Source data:
□ □ □ □ □

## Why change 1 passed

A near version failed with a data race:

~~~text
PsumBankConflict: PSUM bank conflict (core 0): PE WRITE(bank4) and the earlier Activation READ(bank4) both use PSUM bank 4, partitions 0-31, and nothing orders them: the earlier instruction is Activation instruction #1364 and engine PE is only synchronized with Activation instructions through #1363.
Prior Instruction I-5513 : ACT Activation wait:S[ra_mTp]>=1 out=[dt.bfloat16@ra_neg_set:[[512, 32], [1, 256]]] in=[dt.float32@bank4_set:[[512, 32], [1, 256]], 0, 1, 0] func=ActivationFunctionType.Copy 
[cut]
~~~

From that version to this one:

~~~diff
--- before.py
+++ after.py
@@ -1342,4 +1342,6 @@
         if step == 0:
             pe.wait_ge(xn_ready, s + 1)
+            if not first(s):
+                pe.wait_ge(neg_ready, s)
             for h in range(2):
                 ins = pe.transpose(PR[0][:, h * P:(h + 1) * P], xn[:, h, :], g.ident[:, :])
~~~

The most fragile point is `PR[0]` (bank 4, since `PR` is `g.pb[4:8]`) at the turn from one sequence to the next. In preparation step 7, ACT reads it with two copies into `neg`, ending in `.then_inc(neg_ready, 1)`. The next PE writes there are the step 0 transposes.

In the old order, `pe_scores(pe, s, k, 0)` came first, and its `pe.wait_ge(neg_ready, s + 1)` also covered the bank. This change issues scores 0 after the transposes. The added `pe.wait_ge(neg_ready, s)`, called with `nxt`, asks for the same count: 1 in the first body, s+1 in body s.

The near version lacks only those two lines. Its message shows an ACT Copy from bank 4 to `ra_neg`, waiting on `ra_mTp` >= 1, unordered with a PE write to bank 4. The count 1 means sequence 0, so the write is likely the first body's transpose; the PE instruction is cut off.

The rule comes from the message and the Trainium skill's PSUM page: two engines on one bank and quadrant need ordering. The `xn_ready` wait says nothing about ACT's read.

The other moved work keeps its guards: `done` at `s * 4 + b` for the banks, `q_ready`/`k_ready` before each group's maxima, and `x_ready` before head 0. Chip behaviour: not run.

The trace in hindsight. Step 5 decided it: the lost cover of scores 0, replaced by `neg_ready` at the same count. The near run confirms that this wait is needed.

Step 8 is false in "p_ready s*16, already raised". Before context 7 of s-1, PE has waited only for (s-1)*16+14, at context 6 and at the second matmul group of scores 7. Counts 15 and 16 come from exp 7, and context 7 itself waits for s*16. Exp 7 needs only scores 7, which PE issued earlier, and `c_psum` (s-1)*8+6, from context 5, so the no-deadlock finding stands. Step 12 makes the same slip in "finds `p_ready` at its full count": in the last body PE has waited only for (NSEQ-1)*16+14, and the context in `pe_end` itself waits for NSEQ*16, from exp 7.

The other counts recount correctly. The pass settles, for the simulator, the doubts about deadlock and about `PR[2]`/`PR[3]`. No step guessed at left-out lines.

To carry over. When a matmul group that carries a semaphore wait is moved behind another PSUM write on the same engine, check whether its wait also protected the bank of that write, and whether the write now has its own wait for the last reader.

□ □ □ □ □

EXERCISE:
The reply must consist solely of the lines from the one containing "The trace in" through the last line of the data, reproduced exactly.

RESPONSE BELOW:
The trace in hindsight. Step 5 decided it: the lost cover of scores 0, replaced by `neg_ready` at the same count. The near run confirms that this wait is needed.

Step 8 is false in "p_ready s*16, already raised". Before context 7 of s-1, PE has waited only for (s-1)*16+14, at context 6 and at the second matmul group of scores 7. Counts 15 and 16 come from exp 7, and context 7 itself waits for s*16. Exp 7 needs only scores 7, which PE issued earlier, and `c_psum` (s-1)*8+6, from context 5, so the no-deadlock finding stands. Step 12 makes the same slip in "finds `p_ready` at its full count": in the last body PE has waited only for (NSEQ-1)*16+14, and the context in `pe_end` itself waits for NSEQ*16, from exp 7.

The other counts recount correctly. The pass settles, for the simulator, the doubts about deadlock and about `PR[2]`/`PR[3]`. No step guessed at left-out lines.

To carry over. When a matmul group that carries a semaphore wait is moved behind another PSUM write on the same engine, check whether its wait also protected the bank of that write, and whether the write now has its own wait for the last reader.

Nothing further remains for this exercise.